General procedure for the alkylation of N-heteroarenes

Ir[dF(CF3)ppy)]2(dtbbpy)PF6 (3.36 mg, 0.003 mmol, 1 mol %), heteroarene (0.3 mmol, 1.0 eq), ketones or aldehydes (9.0 mmol, 30 eq), TTMS (185 μl, 0.6 mmol, 2.0 eq), TFA (45 μl, 0.6 mmol, 2.0 eq), and CH3CN (2.0 ml) were added to a 10-ml glass vial. The reaction mixture was degassed by bubbling with Ar for 15 s with an outlet needle, and the vial was sealed with a polytetrafluoroethylene (PTFE) cap. The mixture was then stirred rapidly and irradiated with a 36-W blue LED (approximately 2 cm away from the light source) at room temperature for 24 hours. The reaction mixture was concentrated in vacuum to remove the CH3CN. The mixture was diluted with 10 ml of aqueous 1 M NaHCO3 solution and extracted with 3 × 20 ml dichloromethane (DCM). The combined organic extracts were washed with 40 ml of brine, dried over Na2SO4, and concentrated in vacuo. Purification of the crude product by flash chromatography on silica gel using the indicated solvent system afforded the desired product.
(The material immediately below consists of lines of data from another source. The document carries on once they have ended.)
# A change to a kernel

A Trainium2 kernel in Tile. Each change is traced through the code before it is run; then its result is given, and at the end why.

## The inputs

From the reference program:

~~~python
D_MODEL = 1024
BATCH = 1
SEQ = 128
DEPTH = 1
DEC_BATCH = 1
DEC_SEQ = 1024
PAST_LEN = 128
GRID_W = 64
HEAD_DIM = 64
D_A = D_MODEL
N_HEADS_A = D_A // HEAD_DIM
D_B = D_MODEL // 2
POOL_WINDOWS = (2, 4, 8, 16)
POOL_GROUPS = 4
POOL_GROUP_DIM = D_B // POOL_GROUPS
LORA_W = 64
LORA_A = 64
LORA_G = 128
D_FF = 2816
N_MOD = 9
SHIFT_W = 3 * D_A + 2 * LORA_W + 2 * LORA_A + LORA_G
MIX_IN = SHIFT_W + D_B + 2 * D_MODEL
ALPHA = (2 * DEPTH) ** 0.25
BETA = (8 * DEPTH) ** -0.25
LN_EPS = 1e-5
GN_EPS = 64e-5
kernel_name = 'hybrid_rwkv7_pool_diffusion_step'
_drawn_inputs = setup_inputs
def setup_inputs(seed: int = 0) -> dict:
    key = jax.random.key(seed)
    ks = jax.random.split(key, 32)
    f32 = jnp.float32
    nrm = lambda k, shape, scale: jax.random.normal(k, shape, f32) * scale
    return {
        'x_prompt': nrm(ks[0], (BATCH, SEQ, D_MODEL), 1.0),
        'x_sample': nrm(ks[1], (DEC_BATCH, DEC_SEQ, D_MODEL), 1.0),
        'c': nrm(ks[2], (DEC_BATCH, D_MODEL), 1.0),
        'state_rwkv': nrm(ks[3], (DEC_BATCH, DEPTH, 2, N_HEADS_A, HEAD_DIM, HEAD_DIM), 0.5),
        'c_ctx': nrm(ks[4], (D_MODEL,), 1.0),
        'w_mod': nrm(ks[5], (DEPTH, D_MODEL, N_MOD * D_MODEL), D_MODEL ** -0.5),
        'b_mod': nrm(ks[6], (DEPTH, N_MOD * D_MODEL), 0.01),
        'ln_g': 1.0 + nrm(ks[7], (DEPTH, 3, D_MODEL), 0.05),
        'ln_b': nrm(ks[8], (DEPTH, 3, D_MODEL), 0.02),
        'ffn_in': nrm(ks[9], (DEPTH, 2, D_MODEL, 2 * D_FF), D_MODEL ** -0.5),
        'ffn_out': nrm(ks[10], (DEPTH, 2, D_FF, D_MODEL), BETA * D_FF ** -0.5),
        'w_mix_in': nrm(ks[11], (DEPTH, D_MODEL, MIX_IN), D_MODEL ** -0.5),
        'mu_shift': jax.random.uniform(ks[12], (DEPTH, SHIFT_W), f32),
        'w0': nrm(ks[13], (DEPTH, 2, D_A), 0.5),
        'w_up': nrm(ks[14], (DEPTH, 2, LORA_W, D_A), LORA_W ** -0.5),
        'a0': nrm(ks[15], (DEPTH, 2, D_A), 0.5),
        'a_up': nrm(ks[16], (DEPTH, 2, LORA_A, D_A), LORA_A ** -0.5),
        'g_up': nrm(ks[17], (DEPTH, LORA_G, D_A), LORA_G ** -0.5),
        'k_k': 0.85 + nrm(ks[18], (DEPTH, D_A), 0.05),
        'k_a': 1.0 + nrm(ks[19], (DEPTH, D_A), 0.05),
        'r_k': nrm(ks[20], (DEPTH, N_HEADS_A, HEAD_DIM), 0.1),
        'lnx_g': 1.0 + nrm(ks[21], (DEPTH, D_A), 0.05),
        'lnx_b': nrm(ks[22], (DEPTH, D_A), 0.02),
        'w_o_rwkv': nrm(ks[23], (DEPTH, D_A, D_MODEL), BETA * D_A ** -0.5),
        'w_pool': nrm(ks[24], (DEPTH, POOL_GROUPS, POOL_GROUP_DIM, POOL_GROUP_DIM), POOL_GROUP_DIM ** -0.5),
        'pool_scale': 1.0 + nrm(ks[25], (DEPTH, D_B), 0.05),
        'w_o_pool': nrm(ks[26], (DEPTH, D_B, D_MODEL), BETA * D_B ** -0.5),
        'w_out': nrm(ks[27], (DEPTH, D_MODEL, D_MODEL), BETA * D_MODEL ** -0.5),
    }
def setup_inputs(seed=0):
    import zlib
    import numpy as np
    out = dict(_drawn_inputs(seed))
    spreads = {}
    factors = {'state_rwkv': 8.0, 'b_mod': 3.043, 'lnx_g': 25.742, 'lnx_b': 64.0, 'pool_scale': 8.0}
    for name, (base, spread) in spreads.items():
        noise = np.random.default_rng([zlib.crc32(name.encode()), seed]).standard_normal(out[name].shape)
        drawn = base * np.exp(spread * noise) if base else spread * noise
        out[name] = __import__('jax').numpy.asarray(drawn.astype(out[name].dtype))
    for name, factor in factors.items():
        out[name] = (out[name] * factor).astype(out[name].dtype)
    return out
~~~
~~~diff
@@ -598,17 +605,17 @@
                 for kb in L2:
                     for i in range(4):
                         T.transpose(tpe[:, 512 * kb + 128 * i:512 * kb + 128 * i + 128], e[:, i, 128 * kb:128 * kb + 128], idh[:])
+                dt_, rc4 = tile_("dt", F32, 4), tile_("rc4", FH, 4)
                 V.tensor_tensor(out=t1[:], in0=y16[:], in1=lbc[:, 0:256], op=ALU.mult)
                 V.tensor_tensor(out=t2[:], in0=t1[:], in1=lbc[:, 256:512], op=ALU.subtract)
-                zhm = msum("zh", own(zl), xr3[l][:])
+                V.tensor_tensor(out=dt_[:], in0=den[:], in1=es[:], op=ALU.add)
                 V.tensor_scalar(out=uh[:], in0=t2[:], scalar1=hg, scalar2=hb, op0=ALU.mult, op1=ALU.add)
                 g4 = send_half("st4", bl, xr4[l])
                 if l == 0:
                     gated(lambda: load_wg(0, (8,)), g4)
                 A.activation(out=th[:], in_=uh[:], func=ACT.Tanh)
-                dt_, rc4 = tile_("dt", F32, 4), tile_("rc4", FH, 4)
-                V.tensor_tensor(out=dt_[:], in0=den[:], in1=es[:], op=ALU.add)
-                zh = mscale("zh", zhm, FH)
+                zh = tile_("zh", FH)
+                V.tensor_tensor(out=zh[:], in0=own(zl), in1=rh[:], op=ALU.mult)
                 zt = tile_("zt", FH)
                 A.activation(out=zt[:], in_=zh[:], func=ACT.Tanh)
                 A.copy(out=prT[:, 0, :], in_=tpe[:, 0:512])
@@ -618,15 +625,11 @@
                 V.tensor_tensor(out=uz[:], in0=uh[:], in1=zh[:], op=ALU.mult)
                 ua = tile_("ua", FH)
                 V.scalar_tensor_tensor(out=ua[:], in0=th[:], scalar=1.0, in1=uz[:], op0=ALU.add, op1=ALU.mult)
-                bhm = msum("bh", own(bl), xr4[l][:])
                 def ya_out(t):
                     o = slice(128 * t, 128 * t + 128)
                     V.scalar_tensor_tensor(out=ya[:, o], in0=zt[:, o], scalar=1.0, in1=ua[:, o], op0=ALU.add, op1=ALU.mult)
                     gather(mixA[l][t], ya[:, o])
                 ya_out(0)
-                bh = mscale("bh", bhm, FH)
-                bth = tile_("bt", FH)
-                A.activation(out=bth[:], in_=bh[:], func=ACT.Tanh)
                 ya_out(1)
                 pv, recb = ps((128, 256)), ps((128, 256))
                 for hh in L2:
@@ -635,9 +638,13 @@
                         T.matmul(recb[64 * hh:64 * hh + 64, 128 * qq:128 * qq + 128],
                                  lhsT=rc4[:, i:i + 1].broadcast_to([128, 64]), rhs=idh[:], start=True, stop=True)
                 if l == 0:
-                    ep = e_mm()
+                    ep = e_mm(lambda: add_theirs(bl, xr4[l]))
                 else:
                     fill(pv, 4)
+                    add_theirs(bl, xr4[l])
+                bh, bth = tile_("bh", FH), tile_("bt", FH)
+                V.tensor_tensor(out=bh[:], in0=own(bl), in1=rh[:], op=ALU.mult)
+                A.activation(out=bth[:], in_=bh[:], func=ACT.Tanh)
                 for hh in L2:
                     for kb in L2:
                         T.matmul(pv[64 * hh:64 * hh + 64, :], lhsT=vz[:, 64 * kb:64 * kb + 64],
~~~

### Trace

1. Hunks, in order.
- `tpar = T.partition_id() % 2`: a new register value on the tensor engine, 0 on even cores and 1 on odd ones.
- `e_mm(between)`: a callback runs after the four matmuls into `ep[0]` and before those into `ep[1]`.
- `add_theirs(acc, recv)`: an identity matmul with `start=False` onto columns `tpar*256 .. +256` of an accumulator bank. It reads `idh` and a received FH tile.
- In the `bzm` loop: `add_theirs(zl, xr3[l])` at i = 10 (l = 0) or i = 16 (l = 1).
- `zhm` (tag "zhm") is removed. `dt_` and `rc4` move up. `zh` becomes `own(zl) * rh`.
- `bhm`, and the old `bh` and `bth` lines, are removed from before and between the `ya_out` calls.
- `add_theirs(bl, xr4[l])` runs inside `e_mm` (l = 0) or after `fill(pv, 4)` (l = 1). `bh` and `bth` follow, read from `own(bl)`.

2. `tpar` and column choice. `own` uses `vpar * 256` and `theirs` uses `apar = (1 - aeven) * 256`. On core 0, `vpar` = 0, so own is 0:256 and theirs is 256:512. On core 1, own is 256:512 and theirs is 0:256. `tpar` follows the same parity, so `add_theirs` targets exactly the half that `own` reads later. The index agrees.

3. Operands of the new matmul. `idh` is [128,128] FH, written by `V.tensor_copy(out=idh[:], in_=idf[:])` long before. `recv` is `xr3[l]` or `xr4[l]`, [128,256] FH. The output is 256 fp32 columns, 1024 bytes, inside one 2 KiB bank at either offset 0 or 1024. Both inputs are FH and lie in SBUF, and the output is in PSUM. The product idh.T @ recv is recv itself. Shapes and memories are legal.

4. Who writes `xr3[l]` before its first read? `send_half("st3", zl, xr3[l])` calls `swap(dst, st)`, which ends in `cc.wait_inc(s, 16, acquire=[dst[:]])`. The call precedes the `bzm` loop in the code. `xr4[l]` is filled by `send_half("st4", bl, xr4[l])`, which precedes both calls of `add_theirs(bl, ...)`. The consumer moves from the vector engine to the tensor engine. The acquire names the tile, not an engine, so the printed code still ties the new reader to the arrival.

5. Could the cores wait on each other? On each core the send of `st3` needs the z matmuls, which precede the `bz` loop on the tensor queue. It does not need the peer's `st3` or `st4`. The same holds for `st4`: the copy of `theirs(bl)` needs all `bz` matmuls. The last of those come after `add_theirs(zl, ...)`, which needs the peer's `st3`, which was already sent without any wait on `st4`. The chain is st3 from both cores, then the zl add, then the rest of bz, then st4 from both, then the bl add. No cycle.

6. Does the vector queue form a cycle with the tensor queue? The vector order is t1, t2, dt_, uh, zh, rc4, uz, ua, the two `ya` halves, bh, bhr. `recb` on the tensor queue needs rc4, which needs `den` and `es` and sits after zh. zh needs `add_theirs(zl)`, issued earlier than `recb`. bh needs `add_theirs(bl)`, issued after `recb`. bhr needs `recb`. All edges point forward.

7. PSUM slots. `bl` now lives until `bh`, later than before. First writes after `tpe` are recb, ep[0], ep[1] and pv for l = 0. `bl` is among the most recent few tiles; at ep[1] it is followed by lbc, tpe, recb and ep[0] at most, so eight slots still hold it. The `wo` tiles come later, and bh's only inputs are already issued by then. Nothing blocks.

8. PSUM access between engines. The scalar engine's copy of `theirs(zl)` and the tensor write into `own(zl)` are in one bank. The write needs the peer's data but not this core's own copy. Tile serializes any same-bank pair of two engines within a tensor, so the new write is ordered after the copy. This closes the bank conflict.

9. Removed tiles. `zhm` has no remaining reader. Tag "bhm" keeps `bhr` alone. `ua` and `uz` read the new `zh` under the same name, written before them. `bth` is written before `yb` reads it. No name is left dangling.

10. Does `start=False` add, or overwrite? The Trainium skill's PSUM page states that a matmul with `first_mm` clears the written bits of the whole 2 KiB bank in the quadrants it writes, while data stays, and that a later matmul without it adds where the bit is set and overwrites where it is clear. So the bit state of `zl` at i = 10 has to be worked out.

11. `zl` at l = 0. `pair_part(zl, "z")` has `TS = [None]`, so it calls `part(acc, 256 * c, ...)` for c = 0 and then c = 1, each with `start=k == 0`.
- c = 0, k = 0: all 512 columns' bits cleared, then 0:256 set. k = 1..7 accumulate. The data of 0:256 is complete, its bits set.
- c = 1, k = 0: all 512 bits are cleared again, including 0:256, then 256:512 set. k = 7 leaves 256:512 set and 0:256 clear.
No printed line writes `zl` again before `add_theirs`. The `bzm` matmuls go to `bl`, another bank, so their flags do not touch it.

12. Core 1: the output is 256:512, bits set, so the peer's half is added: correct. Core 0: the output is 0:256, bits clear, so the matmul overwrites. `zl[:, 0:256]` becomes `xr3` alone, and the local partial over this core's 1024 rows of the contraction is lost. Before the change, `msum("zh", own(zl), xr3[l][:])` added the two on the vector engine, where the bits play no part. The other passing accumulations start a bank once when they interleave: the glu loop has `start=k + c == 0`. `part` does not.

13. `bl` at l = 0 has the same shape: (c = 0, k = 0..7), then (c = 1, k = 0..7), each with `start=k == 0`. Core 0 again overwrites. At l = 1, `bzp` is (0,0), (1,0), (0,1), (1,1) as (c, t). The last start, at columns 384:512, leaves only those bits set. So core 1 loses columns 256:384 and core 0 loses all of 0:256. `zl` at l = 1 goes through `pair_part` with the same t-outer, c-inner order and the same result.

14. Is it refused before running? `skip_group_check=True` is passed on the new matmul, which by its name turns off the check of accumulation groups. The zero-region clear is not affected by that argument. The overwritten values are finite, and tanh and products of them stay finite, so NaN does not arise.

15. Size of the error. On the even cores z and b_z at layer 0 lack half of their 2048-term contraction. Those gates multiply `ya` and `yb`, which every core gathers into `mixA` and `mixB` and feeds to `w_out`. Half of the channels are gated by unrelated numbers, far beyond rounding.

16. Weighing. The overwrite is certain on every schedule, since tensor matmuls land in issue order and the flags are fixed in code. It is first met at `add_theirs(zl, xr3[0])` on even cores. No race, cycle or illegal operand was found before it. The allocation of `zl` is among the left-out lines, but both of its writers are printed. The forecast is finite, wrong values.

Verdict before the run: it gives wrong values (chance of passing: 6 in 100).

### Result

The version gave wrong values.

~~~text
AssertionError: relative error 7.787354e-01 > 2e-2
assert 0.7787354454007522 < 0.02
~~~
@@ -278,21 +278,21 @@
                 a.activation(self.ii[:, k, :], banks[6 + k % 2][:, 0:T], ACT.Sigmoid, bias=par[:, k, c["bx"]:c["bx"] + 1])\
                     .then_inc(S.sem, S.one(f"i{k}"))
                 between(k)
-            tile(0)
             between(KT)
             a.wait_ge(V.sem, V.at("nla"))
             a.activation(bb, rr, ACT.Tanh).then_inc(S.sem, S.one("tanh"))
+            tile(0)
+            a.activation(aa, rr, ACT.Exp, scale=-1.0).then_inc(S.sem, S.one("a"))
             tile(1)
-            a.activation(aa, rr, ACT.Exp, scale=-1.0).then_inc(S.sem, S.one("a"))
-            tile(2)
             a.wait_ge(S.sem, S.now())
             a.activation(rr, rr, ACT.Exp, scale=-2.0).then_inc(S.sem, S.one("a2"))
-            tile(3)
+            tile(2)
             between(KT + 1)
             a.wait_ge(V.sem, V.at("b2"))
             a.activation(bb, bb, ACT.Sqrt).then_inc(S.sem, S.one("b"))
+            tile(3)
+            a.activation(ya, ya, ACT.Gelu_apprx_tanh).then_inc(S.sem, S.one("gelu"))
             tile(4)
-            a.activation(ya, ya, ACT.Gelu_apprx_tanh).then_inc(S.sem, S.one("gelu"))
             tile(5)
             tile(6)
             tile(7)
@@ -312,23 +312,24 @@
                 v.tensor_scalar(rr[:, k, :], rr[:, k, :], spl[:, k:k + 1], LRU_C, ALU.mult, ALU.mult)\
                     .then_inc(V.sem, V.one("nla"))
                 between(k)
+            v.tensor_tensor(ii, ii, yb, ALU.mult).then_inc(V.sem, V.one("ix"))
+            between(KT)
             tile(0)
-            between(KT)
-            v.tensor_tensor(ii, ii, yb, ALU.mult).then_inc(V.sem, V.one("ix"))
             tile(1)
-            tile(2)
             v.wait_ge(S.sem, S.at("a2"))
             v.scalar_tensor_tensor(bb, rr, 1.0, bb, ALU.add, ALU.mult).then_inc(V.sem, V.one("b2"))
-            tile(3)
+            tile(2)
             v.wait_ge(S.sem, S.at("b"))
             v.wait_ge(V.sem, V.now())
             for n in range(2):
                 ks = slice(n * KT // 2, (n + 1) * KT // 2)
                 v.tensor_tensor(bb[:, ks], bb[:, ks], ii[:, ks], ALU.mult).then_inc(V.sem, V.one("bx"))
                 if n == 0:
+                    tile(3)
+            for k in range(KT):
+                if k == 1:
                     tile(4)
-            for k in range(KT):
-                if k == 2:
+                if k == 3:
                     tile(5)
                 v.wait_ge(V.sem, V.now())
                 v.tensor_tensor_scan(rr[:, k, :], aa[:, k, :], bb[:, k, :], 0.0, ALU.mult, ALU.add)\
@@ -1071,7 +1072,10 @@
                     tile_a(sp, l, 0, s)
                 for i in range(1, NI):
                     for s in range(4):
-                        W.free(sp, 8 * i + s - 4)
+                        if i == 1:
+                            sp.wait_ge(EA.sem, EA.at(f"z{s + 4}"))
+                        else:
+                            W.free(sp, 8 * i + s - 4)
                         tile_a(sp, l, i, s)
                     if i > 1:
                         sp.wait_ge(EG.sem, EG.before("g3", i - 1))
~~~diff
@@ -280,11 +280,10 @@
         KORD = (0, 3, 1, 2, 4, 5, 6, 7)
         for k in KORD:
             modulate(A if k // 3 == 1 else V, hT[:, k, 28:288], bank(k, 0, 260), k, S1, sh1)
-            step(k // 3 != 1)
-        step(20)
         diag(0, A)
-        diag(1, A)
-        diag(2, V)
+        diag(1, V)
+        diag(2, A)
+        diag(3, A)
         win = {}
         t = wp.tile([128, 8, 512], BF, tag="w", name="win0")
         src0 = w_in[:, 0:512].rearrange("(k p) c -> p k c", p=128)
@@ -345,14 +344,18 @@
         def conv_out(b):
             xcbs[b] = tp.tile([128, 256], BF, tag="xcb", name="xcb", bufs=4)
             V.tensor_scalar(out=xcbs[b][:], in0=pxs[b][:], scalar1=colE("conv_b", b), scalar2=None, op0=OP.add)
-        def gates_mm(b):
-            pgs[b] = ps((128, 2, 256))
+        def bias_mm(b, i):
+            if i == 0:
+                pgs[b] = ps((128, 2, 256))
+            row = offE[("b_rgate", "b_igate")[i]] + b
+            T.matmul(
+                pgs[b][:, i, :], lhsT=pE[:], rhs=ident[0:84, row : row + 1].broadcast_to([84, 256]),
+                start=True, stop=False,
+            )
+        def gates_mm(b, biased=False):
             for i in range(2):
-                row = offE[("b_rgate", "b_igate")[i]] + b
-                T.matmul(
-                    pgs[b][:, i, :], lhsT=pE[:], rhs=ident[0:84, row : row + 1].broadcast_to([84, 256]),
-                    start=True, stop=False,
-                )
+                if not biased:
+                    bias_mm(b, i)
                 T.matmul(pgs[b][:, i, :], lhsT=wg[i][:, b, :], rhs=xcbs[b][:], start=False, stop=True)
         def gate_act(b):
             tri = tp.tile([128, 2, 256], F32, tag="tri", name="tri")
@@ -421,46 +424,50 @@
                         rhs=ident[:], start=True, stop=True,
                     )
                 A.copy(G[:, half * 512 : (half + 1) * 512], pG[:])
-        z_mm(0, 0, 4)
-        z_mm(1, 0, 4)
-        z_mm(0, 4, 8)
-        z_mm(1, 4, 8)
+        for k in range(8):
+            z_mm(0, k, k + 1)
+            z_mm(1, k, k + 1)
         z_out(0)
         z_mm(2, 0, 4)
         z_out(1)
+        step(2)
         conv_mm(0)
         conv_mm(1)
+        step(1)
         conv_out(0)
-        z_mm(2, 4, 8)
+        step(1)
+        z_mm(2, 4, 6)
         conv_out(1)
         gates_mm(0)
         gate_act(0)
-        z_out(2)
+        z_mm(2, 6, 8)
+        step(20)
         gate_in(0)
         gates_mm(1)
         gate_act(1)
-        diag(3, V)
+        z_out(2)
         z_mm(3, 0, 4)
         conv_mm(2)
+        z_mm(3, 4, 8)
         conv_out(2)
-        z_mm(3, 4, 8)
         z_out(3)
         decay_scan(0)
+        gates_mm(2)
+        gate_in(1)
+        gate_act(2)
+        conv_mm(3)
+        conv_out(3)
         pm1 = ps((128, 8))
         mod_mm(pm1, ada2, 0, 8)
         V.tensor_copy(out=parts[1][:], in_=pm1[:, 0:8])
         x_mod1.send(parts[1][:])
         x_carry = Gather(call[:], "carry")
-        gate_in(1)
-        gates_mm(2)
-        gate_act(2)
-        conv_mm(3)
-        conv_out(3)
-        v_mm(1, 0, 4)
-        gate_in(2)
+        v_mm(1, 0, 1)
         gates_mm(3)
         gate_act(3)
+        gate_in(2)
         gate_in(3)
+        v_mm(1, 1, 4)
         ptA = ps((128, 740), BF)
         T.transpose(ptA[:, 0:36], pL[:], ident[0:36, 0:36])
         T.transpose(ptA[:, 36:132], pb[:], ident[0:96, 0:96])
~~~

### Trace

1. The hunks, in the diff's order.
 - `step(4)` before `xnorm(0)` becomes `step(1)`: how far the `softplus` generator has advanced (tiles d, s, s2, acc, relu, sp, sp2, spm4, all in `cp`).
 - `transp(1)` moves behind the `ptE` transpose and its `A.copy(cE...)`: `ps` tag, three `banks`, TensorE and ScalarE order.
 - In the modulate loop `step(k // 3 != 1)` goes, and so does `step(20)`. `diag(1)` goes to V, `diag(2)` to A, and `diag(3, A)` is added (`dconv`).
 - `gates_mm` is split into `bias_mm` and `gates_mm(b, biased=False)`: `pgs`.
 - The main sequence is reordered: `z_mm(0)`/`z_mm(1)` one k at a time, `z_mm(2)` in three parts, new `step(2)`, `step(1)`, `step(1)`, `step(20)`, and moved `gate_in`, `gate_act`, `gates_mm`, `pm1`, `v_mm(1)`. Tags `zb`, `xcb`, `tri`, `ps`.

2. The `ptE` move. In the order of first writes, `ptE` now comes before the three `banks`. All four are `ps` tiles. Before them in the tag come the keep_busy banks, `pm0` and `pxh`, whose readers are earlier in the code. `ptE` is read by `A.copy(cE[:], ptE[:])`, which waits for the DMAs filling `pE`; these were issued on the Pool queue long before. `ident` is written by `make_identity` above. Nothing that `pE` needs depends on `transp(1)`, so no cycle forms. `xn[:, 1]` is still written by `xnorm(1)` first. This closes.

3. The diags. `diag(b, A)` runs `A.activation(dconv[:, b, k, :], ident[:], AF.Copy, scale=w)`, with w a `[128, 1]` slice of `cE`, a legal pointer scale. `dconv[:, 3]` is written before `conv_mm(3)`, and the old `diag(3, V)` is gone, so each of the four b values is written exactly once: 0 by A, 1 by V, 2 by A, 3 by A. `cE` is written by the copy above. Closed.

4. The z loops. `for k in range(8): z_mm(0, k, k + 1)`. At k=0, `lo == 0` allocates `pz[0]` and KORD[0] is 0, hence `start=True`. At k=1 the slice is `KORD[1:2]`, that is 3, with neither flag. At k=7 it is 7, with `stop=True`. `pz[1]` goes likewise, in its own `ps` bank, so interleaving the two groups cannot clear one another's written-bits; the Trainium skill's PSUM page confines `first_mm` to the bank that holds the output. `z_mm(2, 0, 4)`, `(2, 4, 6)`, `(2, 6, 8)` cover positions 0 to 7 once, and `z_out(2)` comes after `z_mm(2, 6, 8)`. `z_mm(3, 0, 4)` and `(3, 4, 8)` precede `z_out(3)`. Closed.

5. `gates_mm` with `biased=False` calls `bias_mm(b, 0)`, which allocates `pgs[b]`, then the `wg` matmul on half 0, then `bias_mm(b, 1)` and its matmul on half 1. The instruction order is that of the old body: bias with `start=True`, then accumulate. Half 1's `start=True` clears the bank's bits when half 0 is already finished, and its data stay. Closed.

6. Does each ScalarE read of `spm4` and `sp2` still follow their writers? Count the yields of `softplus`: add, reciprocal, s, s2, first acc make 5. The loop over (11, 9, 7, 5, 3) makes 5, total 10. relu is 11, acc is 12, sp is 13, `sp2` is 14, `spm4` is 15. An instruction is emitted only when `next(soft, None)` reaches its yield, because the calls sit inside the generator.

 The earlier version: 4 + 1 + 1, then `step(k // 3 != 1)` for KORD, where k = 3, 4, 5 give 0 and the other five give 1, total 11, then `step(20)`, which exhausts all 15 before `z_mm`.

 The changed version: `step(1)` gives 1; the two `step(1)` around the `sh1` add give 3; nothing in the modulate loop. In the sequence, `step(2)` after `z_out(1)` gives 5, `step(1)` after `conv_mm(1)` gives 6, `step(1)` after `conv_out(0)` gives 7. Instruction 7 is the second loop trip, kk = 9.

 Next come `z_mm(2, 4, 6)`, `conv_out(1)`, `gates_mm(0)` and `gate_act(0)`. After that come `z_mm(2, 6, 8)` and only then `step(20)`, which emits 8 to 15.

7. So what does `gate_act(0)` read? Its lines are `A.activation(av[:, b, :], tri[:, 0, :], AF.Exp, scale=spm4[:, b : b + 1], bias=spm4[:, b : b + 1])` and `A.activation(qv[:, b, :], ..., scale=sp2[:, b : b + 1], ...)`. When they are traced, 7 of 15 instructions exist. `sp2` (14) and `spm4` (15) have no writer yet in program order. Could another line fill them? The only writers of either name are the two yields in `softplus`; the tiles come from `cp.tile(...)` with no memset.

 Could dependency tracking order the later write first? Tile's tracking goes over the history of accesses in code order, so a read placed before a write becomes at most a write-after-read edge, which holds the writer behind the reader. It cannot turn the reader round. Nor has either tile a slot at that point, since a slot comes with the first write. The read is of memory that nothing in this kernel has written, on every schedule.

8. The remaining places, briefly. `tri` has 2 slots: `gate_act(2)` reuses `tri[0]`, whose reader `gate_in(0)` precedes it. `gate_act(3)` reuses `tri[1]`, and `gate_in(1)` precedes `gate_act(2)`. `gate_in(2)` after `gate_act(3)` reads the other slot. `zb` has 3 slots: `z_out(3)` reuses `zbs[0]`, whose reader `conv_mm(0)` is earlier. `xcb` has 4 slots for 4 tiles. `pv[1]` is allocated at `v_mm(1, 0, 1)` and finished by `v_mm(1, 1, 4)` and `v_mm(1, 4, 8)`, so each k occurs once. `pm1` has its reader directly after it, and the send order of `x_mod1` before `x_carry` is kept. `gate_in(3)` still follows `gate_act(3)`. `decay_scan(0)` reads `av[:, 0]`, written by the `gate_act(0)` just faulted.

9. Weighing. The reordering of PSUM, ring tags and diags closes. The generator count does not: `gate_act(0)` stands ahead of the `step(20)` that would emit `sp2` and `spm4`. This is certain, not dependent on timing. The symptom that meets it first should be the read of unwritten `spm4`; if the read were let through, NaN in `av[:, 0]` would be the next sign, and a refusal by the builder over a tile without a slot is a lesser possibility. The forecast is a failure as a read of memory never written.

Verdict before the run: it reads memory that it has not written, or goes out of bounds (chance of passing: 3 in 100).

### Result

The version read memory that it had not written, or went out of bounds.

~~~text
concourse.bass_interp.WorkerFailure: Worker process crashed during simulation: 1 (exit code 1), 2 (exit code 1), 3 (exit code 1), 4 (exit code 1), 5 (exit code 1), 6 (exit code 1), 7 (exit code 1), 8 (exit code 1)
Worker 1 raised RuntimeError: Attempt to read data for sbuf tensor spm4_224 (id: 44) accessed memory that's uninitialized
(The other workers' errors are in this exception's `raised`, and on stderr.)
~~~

General procedure for the isopropylation of N-heteroarenes

Ir[dF(CF3)ppy)]2(dtbbpy)PF6 (3.36 mg, 0.003 mmol, 1 mol %), heteroarene (0.3 mmol, 1.0 eq), HEH (155 mg, 0.6 mmol, 2.0 eq) or TTMS (185 μl, 0.6 mmol, 2.0 eq), TFA (45 μl, 0.6 mmol, 2.0 eq), and acetone (3.0 ml) were added to a 10-ml glass vial. The reaction mixture was degassed by bubbling with Ar for 15 s with an outlet needle, and the vial was sealed with a PTFE cap. The mixture was then stirred rapidly and irradiated with a 36-W blue LED (approximately 2 cm away from the light source) at room temperature for 24 hours. The reaction mixture was concentrated in vacuum to remove the acetone. The mixture was diluted with 10 ml of aqueous 1 M NaHCO3 solution and extracted with DCM (3 × 20 ml). The combined organic extracts were washed with 40 ml of brine, dried over Na2SO4, and concentrated in vacuo. Purification of the crude product by flash chromatography on silica gel using the indicated solvent system afforded the desired product.